We are vey pleased to announce the talk and visit at the IOR of Stephen H. Tsang from the Columbia University. 
Our guest, invited by Sven Schnichels and Pietro De Angeli will give a talk on “Precision Genome Surgery for Imprecision Medicine”

Abstract:
CRISPR genome editing has rapidly progressed from a futuristic concept to a clinically relevant therapeutic platform. The personalized treatment of Baby KJ, a child with CPS1 deficiency, illustrates the potential of mutation-specific base editing to deliver precise, potentially life-saving interventions. Recent regulatory approvals of CRISPR-edited hematopoietic stem cells for sickle cell disease and β-thalassemia further demonstrate the field’s transition from experimental promise to approved medicine, establishing important standards for safety, efficacy, and long-term monitoring. As the field advances toward in vivo genome editing, the eye has emerged as an especially attractive target because of its accessibility, low dosing requirements, and capacity for direct structural and functional monitoring. Together, these developments highlight both the urgency and transformative potential of CRISPR-based therapies, particularly for inherited diseases where durable, precision treatments are urgently needed.

SHORT INTRODUCTION:
Stephen H. Tsang, M.D, Ph.D. is an acclaimed clinical geneticist in the care of individuals with retinal degenerations. He has been culturing stem cells since 1992 and created the first mouse model for a recessive form of retinitis pigmentosa (RP) by applying genome engineering to stem cell technology in 1995. He successfully treated preclinical models of Pde6a, Pde6b, Mfrp, Rho, Cngb1 and autosomal recessive bestrophin retinopathies.

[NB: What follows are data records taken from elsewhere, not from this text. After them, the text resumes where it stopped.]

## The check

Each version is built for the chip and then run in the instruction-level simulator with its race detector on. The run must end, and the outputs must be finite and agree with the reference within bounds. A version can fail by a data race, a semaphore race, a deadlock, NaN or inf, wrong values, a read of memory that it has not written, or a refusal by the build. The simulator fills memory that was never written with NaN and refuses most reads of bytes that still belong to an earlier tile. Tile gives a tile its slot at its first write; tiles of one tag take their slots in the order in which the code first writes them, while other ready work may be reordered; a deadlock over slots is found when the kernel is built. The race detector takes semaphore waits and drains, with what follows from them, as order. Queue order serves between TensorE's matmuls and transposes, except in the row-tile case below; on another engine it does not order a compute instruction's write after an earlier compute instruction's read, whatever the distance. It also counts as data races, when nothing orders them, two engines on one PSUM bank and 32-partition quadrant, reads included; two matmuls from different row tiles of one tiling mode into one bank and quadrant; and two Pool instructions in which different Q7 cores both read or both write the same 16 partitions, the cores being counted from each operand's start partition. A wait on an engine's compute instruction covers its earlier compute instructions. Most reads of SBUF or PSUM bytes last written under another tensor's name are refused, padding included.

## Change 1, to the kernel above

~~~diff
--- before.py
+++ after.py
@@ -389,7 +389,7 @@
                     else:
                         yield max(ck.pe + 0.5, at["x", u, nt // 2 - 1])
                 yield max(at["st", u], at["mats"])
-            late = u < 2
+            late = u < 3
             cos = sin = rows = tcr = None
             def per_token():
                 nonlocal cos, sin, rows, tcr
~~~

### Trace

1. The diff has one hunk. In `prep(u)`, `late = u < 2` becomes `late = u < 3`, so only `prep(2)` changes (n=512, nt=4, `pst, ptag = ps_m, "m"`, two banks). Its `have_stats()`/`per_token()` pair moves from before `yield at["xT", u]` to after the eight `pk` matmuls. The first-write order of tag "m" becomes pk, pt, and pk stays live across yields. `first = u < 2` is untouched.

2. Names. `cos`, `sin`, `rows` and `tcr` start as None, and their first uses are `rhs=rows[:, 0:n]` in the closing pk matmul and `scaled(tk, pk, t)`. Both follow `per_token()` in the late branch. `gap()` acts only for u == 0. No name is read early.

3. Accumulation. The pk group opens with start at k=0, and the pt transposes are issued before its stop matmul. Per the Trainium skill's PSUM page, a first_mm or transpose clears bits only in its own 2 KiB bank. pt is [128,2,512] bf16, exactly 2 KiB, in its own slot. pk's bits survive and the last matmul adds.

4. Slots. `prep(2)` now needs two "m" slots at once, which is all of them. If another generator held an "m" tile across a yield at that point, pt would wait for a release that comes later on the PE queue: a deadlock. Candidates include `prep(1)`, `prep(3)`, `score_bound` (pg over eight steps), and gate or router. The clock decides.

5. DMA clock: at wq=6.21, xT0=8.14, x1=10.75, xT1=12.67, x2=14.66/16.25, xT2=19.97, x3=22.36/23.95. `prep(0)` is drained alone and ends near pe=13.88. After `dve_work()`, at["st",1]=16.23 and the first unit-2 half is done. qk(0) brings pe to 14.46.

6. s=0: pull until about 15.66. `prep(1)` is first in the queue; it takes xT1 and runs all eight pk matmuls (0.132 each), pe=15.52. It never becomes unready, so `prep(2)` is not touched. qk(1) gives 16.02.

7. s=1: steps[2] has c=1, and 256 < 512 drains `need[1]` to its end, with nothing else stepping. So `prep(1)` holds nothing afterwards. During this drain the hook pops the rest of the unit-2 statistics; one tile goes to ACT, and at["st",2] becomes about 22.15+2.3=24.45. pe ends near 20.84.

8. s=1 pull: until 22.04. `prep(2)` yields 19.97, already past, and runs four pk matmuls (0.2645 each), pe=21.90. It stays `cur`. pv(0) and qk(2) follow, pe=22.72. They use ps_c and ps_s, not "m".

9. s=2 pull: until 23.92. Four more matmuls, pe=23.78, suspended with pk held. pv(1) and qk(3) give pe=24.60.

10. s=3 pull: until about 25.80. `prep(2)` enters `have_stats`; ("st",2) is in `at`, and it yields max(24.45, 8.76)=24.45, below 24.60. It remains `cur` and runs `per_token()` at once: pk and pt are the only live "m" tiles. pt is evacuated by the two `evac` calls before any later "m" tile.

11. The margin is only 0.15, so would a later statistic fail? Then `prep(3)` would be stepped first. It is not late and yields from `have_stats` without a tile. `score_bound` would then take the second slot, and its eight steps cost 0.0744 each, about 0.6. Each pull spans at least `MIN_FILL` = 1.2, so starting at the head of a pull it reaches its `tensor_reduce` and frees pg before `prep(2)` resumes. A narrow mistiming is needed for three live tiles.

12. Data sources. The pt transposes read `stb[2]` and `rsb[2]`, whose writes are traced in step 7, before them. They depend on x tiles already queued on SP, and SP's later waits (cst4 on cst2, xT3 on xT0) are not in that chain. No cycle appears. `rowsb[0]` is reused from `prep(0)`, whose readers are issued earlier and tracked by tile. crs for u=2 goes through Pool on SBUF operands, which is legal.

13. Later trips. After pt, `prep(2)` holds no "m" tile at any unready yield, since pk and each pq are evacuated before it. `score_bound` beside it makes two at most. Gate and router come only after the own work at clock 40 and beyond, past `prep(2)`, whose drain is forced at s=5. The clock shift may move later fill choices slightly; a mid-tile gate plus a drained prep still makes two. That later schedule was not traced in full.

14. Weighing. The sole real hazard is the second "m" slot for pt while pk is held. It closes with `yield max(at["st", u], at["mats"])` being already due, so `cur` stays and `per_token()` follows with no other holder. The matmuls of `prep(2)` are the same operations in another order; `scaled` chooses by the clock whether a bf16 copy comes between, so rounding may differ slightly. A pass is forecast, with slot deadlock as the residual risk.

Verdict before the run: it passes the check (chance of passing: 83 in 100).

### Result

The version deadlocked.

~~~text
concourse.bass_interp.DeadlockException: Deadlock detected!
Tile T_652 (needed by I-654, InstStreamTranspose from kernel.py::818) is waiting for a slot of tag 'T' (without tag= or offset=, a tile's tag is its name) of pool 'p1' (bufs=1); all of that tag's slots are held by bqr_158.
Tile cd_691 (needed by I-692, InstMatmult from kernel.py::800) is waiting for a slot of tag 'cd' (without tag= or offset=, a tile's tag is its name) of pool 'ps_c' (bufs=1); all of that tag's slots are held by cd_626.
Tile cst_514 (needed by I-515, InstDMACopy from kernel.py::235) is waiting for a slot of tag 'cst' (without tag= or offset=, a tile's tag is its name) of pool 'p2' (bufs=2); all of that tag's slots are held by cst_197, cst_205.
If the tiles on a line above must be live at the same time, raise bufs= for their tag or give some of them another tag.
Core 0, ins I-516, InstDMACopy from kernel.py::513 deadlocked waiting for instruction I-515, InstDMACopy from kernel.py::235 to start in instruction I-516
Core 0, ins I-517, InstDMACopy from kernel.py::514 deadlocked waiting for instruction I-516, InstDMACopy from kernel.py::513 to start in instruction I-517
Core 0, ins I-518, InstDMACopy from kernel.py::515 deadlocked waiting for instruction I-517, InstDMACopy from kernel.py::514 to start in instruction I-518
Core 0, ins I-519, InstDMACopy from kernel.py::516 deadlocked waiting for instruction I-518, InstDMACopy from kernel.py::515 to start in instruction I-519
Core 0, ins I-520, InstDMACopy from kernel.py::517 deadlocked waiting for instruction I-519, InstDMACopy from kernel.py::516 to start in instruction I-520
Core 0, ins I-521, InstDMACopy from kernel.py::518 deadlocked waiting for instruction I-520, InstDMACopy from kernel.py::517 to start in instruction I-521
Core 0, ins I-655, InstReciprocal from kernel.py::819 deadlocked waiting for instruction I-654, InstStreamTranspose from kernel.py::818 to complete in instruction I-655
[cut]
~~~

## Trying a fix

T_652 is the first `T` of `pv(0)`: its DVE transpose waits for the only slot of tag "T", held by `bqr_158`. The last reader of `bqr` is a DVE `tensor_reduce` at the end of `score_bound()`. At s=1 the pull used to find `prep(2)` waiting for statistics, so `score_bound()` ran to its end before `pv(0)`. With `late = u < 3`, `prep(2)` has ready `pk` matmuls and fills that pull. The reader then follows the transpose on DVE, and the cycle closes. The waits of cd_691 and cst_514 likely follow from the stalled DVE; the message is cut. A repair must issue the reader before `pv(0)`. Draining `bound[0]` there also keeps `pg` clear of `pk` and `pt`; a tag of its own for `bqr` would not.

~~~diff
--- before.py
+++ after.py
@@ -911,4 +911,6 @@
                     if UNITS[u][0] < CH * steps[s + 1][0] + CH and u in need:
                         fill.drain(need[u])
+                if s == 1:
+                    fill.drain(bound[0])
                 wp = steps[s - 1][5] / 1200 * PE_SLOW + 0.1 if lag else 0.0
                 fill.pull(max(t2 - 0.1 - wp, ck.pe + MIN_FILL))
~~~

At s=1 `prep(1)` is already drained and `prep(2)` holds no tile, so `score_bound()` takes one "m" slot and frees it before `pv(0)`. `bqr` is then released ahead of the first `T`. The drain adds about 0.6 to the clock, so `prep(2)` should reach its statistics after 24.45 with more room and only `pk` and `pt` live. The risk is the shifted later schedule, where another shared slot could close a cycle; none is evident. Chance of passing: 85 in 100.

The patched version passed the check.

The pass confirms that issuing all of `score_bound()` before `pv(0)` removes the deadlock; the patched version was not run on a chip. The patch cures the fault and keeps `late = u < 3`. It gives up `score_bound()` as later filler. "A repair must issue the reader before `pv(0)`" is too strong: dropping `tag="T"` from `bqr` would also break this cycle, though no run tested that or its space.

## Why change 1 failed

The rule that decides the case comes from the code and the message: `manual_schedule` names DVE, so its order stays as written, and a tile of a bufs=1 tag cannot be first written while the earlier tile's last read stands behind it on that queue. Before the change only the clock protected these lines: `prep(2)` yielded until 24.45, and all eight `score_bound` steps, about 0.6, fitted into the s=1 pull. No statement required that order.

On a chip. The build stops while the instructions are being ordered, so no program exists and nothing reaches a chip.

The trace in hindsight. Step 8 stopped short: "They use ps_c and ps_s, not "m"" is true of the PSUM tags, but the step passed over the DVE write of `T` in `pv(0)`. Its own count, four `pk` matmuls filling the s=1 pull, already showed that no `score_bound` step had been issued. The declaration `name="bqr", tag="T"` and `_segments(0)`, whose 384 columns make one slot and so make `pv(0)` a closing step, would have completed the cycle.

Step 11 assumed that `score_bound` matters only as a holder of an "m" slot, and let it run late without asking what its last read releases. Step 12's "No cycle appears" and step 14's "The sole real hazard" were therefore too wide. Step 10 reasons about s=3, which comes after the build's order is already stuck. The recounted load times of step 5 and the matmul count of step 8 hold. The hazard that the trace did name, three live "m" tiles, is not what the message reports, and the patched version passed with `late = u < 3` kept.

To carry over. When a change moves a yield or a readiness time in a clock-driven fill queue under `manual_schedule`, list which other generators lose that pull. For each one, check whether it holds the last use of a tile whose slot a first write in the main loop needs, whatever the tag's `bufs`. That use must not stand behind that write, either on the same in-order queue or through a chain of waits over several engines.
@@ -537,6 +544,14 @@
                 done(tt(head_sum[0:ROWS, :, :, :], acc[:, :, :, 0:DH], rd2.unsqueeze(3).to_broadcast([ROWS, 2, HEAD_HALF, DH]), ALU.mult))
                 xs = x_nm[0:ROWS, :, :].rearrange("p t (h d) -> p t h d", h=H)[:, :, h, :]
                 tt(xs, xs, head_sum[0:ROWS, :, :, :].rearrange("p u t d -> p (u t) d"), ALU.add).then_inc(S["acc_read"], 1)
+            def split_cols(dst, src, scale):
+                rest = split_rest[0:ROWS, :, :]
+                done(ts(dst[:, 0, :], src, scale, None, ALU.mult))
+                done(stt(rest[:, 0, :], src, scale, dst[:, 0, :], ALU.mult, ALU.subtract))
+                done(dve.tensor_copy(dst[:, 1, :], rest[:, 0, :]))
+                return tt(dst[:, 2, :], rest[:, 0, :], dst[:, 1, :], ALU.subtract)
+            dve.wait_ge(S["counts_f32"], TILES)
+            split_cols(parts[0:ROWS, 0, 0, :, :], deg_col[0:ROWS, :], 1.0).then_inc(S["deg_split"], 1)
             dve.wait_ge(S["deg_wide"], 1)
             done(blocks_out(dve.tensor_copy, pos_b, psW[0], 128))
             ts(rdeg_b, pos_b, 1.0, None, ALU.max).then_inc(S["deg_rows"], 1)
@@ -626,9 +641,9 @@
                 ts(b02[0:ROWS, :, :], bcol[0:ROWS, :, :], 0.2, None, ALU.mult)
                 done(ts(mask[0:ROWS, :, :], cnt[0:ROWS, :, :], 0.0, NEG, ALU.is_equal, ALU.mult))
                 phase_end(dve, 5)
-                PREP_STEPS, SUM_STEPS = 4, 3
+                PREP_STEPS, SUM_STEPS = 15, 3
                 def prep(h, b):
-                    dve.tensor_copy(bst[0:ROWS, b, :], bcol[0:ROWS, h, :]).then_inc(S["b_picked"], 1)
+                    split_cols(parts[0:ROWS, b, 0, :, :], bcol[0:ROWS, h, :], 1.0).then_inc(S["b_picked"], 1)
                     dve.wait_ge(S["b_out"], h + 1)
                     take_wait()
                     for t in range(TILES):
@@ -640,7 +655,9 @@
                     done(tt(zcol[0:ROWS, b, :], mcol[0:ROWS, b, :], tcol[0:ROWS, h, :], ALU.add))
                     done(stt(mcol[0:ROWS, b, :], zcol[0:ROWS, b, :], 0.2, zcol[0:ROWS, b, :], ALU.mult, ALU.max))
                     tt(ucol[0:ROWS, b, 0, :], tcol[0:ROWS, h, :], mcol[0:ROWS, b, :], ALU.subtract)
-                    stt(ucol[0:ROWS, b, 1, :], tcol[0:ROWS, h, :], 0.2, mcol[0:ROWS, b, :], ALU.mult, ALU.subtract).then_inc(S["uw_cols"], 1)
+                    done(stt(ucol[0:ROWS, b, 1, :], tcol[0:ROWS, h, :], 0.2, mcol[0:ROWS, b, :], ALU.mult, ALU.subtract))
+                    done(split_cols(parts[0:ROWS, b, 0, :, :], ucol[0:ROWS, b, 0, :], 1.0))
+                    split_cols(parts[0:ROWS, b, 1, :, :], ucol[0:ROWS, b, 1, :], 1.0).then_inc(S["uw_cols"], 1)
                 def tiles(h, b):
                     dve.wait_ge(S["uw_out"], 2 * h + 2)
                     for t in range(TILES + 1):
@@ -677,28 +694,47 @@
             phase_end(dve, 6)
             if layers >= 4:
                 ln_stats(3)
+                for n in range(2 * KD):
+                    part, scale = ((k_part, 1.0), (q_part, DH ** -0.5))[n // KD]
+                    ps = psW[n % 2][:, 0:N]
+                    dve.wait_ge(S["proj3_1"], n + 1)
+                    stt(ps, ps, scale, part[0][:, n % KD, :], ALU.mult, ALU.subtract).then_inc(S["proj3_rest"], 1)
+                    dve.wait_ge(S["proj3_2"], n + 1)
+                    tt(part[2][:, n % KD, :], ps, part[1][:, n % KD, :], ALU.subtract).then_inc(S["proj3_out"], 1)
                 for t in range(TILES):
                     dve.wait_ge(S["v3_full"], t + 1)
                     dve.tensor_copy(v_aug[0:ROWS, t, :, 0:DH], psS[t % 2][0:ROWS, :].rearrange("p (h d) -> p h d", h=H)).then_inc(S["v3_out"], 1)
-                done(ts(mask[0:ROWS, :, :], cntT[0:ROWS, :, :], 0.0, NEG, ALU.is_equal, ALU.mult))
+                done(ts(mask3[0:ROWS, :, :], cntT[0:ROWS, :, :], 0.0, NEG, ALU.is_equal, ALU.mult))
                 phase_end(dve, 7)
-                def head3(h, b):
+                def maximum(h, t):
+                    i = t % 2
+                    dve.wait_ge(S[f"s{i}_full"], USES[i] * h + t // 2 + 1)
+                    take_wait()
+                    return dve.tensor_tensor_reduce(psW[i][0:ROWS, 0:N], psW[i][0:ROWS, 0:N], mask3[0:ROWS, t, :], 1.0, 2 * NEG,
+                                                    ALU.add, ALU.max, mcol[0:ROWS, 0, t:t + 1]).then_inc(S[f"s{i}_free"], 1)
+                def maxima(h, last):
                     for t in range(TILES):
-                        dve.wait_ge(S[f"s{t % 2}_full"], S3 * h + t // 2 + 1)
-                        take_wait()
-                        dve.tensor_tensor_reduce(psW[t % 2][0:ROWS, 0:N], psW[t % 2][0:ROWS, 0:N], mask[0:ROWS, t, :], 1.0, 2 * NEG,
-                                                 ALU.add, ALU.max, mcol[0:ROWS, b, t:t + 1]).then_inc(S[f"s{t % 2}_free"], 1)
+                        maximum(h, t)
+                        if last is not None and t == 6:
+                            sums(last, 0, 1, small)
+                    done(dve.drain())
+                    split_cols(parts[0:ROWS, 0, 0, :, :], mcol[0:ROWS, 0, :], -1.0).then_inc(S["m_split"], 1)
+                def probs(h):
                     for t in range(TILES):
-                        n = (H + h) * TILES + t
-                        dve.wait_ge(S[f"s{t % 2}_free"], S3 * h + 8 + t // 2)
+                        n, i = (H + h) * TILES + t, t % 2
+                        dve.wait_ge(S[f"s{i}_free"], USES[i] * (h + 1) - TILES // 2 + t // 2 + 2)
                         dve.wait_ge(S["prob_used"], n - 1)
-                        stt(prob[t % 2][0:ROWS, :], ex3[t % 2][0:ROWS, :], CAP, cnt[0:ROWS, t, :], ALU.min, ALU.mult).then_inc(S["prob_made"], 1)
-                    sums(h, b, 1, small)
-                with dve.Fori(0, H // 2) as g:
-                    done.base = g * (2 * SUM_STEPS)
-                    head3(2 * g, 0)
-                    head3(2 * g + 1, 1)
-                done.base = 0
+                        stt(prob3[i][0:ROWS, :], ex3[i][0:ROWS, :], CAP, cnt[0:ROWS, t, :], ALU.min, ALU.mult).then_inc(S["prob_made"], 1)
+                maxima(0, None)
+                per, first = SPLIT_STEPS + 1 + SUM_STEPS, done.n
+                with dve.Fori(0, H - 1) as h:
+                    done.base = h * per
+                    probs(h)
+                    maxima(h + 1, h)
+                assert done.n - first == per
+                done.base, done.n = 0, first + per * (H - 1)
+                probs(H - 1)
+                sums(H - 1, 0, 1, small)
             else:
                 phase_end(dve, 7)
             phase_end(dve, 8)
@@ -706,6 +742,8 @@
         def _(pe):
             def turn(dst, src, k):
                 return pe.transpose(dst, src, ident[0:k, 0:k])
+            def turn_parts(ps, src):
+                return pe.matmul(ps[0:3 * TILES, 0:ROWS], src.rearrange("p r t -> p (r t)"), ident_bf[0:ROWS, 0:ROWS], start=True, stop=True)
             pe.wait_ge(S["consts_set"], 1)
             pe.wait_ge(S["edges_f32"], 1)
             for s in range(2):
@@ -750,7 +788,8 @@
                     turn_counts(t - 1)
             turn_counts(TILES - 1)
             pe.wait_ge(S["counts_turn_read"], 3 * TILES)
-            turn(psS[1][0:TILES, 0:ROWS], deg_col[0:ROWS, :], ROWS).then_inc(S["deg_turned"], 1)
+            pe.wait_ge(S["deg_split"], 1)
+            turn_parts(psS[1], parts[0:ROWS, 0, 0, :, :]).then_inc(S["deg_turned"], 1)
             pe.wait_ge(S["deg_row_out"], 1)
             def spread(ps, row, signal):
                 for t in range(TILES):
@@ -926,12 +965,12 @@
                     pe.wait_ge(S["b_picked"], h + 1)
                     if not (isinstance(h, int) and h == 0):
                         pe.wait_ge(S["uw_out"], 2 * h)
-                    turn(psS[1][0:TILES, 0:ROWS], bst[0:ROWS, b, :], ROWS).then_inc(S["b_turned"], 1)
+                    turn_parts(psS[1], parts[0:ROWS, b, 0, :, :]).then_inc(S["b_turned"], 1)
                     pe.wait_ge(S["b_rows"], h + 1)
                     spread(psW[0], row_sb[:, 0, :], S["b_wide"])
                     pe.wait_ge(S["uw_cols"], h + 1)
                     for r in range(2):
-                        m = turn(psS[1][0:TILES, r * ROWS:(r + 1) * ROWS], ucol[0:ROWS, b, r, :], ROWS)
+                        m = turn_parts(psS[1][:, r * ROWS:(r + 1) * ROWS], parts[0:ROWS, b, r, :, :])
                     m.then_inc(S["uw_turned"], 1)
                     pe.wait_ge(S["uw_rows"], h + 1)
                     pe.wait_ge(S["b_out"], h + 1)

He has expertise in designing and testing genome engineering strategies in pre-clinical models, developing patient-specific knock-in models, generating of patient cell lines and providing care to patients with a precision medicine approach. He is also leading efforts in FDA trials for gene therapies, including PDE6A, RAB geranylgeranyl transferase, RPGR, CNGB3, CNGA3 and ABCA4 retinopathies.